There are a few options to get what you want nevertheless (with the caveat that you'd be on your own):
- subclass
django_celery_monitor.camera.Camera
, override theupdate_task
method (and calling the parentupdate_task
method first to continue the usual functionality) and store the arguments in JSON (or whatever form is convenient for you) in a separate datastorage (e.g. a separate data model) - we add a Django signal to this package (e.g.
celery_task_monitored
) so you can do option 1 without subclassing, the rest stays the same - post-process task state updates using Django's
post_save
signal and convert the arguments to the format you require, and store it in a separate table
Thanks for the quick response. Is there a way to know, for a given event, what serializer was used? I don't see a content_type field in the model, for example?
@jezdez I just added this debug into camera.py:
@@ -85,6 +85,7 @@
(task.worker.hostname, task.worker),
)
+ logger.warning('type(task.kwargs)={}: {}'.format(type(task.kwargs), task.kwargs))
defaults = {
'name': task.name,
'args': task.args,
And the resulting debug indicates that kwargs has, IIUC, already been coerced into a string even before being written to the TextField in the database:
2018-02-14 20:05:12,823 [WARNING] django_celery_monitor.camera: type(task.kwargs)=<class 'str'>: {'client': 8, 'company': 3, 'frequency': 'w1', 'next_T': '2018-10-07'} 2018-02-14 20:05:14,850 [WARNING] django_celery_monitor.camera: type(task.kwargs)=<class 'NoneType'>: None 2018-02-14 20:05:14,854 [WARNING] django_celery_monitor.camera: type(task.kwargs)=<class 'str'>: {'client': 8, 'company': 3, 'frequency': 'w1', 'next_T': '2018-10-07'} 2018-02-14 20:05:14,881 [WARNING] django_celery_monitor.camera: type(task.kwargs)=<class 'NoneType'>: None
Given that kwargs definitely started life as a dict, and what you confirmed about the intent being to use a loss-less on the wire format, this suggests that some unexpected string coercion is going on, right?

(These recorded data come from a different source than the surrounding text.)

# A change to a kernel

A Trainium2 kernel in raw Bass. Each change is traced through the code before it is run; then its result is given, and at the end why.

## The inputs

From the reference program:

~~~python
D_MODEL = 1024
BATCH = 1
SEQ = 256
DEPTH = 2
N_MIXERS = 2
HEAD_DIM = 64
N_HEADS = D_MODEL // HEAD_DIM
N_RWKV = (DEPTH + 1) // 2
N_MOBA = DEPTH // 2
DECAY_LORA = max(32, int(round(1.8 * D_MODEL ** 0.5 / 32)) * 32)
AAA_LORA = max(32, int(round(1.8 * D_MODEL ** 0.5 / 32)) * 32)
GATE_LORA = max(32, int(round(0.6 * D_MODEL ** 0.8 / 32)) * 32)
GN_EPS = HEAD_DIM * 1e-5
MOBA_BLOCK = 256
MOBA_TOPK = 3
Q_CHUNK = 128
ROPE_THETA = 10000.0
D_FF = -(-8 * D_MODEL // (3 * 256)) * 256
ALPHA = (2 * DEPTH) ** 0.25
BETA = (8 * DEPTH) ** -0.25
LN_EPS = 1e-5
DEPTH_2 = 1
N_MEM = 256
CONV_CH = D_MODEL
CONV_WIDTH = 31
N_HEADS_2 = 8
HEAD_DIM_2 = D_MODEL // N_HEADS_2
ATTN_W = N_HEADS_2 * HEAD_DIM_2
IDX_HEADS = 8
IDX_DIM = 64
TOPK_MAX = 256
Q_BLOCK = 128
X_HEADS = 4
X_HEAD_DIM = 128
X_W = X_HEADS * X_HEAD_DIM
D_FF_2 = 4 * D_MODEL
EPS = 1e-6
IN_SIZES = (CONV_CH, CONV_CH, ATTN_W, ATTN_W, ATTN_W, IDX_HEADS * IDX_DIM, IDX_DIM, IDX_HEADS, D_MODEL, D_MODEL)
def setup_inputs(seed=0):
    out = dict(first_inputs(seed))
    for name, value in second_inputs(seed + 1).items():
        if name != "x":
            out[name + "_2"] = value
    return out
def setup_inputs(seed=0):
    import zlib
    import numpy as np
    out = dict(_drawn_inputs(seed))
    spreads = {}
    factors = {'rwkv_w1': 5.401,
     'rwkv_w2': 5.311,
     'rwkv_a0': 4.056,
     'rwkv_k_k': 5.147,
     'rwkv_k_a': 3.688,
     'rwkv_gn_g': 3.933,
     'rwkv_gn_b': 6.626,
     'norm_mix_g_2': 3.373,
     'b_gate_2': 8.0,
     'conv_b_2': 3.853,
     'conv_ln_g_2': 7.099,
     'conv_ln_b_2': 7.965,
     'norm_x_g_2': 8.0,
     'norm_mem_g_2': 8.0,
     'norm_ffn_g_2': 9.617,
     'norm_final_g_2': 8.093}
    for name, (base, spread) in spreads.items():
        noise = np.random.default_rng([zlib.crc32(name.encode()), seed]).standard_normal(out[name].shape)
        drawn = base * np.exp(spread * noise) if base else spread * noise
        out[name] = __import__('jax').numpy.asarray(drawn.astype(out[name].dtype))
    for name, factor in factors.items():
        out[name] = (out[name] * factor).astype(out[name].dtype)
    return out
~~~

Also, given that the value is being stored in a database TextField, are we certain that the stored value would not be reduced to a string by virtue of being stored like this?
I've come across this before I think. The camera receives args and kwargs already coerced into a string, so your options are to parse JSON-ish django string repr to actual JSON (what I'm doing at the moment), or change celery presumably quite fundamentally somewhere else so that the values arrive in the camera as JSON-encoded strings to begin with.
Yes, that's what I've concluded/done too. Maybe close the issue?